Review of Donika Kelly's Bestiary (Graywolf, 2016)

 Bestiary by Donika Kelly

review & writing prompt by José Angel Araguz


One of the compelling aspects of Donika Kelly’s Bestiary (Graywolf Press) is the way the poems catalogue experiences that society in general refuses to name much less dwell upon. From child abuse to conflicted ideas of self rooted in race and oppression, Kelly’s book takes on its title’s premise of presenting a compendium of beasts and subverts it into a metaphor for documenting inner struggles and transformations. This work, however, is done indirectly through evocation and metaphor, making the arguments that much more engaging and engrossing.

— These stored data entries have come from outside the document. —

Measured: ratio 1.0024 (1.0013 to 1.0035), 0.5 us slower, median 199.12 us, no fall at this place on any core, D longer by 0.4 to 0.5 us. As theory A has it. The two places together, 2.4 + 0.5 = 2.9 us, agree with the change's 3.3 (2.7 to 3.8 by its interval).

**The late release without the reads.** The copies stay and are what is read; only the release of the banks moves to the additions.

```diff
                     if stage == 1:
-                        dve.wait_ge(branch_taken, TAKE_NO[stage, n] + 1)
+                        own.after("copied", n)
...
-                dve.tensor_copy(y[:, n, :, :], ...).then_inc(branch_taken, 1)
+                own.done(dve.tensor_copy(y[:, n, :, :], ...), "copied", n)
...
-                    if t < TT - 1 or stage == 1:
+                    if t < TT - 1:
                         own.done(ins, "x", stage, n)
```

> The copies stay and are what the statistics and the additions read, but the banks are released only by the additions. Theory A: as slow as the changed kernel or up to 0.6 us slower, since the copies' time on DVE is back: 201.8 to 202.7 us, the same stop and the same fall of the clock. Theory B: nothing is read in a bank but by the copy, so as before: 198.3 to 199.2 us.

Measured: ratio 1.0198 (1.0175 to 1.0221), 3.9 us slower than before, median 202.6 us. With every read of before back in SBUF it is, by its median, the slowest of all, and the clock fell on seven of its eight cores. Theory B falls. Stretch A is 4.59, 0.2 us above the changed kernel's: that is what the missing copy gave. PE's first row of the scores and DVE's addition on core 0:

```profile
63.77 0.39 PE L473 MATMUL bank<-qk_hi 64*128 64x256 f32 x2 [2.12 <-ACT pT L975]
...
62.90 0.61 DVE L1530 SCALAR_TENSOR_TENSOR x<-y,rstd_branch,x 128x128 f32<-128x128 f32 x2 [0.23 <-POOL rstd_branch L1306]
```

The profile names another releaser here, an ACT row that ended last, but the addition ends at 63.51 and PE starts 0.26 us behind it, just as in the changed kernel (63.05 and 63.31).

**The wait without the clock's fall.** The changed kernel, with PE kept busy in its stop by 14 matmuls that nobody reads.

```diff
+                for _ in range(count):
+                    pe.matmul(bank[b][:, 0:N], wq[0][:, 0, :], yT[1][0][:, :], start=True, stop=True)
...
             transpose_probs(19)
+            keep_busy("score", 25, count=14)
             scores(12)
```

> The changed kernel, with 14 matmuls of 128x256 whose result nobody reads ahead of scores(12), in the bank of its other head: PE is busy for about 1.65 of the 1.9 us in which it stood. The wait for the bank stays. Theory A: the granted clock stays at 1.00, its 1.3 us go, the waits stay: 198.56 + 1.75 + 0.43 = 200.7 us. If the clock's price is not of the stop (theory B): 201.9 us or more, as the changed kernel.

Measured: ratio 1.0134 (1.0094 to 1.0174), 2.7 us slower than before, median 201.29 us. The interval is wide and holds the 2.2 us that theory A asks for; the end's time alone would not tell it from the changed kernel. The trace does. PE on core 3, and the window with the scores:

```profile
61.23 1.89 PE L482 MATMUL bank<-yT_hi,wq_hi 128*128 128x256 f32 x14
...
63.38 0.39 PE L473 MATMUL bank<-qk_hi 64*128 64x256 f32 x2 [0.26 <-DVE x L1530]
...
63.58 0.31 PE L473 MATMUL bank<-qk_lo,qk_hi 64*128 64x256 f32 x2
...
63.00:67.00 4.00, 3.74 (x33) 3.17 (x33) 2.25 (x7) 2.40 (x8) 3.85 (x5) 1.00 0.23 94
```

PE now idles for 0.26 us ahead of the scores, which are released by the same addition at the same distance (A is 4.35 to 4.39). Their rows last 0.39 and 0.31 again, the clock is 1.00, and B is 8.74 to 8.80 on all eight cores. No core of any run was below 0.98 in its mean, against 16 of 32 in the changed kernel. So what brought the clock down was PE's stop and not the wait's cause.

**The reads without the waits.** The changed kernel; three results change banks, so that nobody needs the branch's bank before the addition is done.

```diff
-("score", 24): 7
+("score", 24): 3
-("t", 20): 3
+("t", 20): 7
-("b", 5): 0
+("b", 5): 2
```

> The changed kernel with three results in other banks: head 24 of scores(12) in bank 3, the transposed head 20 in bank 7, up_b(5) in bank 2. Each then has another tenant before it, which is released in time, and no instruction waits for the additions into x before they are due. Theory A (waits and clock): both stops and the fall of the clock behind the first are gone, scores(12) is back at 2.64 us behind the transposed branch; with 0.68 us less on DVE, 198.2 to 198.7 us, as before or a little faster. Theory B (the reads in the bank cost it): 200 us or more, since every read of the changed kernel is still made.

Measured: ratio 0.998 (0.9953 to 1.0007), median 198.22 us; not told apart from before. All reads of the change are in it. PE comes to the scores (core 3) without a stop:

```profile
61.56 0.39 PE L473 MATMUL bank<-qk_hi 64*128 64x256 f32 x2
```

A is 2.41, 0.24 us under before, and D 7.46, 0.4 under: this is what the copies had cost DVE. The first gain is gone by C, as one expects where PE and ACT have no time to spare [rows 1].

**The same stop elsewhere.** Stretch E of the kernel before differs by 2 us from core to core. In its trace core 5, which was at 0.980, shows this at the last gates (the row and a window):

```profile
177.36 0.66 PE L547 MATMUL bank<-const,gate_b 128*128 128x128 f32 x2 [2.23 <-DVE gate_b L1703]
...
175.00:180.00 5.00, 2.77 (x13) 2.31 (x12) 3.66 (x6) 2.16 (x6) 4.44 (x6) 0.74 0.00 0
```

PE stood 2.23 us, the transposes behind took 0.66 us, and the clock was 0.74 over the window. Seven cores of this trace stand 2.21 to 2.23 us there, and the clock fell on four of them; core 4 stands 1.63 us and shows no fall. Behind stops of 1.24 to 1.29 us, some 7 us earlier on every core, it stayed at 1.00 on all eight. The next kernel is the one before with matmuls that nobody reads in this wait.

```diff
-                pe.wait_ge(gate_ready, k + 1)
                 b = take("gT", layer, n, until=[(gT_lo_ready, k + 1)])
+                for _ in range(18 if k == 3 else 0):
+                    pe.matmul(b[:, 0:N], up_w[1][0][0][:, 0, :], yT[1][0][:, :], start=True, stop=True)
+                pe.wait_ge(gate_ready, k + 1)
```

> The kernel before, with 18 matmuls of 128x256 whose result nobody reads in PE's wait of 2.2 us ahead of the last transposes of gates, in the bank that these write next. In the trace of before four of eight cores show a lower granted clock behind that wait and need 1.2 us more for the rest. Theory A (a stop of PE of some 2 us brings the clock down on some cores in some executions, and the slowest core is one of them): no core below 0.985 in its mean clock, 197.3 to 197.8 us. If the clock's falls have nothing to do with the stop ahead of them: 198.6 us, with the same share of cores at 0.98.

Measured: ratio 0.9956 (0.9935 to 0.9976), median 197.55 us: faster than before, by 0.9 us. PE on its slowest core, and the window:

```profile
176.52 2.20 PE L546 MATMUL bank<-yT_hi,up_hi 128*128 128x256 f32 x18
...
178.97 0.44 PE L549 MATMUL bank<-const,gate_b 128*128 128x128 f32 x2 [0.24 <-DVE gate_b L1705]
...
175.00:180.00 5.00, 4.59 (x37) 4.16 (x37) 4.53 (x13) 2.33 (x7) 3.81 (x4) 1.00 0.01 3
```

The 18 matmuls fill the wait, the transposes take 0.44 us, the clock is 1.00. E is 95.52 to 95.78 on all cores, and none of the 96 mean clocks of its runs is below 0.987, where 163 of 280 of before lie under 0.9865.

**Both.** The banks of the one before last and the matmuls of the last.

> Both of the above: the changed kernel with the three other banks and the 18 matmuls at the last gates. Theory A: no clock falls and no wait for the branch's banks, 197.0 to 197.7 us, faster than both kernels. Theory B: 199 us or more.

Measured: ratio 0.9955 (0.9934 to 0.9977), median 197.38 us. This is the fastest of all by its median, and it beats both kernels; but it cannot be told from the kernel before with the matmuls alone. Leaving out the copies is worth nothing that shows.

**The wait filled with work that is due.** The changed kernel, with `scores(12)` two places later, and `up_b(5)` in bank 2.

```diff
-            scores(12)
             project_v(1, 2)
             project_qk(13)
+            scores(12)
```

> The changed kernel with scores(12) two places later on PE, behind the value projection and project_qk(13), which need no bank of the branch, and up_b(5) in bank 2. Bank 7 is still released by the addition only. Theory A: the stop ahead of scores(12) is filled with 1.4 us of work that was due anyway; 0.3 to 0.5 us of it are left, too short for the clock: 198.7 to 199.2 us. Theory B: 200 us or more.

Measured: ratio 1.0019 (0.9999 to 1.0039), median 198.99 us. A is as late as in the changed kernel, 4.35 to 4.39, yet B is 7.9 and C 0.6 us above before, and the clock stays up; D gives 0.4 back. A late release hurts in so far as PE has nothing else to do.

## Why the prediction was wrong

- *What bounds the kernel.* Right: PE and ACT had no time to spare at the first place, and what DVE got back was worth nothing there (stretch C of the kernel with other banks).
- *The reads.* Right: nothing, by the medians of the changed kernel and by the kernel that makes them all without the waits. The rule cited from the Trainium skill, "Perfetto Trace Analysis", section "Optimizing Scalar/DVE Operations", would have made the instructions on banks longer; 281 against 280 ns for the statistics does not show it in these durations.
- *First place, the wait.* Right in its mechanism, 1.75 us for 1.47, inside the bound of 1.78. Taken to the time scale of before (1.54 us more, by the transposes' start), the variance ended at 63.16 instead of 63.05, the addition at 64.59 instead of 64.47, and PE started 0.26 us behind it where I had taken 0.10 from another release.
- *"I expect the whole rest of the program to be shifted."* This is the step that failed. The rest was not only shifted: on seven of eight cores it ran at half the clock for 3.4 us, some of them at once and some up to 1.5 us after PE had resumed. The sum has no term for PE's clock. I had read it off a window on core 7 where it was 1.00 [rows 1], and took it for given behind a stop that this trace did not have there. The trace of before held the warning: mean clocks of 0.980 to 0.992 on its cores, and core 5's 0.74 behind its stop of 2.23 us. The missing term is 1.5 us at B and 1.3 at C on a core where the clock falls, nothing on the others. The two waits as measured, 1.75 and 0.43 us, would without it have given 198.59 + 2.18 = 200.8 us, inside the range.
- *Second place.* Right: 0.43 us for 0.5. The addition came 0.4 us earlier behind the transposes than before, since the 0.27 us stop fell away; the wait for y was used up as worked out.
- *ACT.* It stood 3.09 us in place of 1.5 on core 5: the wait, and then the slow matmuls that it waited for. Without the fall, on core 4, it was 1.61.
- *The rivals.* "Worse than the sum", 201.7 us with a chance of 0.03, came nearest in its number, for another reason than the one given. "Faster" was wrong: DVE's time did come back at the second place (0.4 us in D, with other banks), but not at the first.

There is a sequence of love poems, for example, that interpolate the language and lore around various mythological creatures and braids it with lyric meditations on the heart. In “Love Poem: Mermaid,” we encounter the lines:

Love, I am made

for calling: bare breast, smooth tail,
the perfect balance of scales.

I have claimed this rock,
which is also your heart,

which is also a shell I hold
to my ear to hear what is right

in front of me.

This mixing of the personal and mythological worlds moves beyond metaphor via direct address. Subverting the intimacy expected of love poems, the speaker evokes the distance and separation of mermaids and places it between herself and the addressed beloved. A sense of human helplessness is felt as the conceit is pushed to its conclusion:

                        I am a witness
to the sea and the sun, to your body

lashed to the mast. O that my voice
were a knife, that a knife could change

anything, that there was nothing
between us but salt and breath.

There is an emotional honesty in these lines that springs from both mermaid metaphor and human voice. The mermaid metaphor invites “the sea and the sun” and the “body / lashed to the mast” imagery into the poem. Yet, it is the human voice of the speaker that brings home the logic and hurt behind the last three lines. Wishing that “there was nothing / between us but salt and breath,” suggests, without naming, the worlds (mythological, emotional) between the speaker and the beloved.

This work of suggestion continues throughout the book’s other themes. In “Balloon,” we find a speaker contemplating:

What kind of bird is she? Foul.
What kind of woman is she?

In “Love Poem: Griffon,” another speaker:

What
kind of bird am I?

These moments are rendered in their respective poems in ways that allow the questions to suggest themselves. In “Balloon,” wordplay presents a moment of blurred insight; in the latter poem, a griffon is given voice only to question itself, a move that seems playful except when lingered upon. What is being given voice in a poem like this is both a griffon and a self; these questions, then, point to spaces where words are left unspoken.

The gesture is nuanced, yet essential. The poems of Bestiary surprise in their ability to acknowledge silences. This is most evident in “Love Poem: Donika,” in which the speaker interrogates that other mythological creature, the poet:

This is a spring of shambles.
Of meadows slow to flower,
of fire sooting the underbrush,
and, love, I am lonely as a bear.

After admitting that “I am no good at bearish things,” the speaker goes on to end the poem stating:

I am tired of mounting
this hill alone.
                        Love, how do I gain
what was lost in winter?

Here, we have a poem that moves from “a spring of shambles” to a looking back at “what was lost in winter.” Through the conceit of a bear emerging out of hibernation, this poem evokes a sense of being acutely aware of change and loss simultaneously. This particular change and loss, however, is less about any beloved and more about a state of being.

To push the conceit further: bears and poets survive, for all intents and purposes, through acts of necessary solitude. But what is there after survival? What is there beyond moving forward? The poems of Bestiary ask us to listen not just for the answers to these questions but for the questions themselves. In this space, silence is seen not as the absence of sound but a lessening of it, a lessening that implies a return.

 

Writing Prompt: Choose a creature (mythological or otherwise) and free-write a list of associations around it. Allow for things you know to mix with pure associations that occur in the moment. Then, think about a memory or time in your life where you conflicted with someone (a partner, a family member, yourself, etc.) and list phrases that you recall from that time. Then braid these two lists into a poem where one side influences the feel and logic of the other.

 


José Angel Araguz is a CantoMundo fellow and the author of seven chapbooks as well as the collections Everything We Think We Hear (Floricanto Press) and Small Fires (FutureCycle Press). His poems, prose, and reviews have appeared in Crab Creek Review, Prairie Schooner, The Windward Review, and The Bind. He runs the poetry blog The Friday Influence and teaches English and creative writing at Linfield College in McMinnville, Oregon.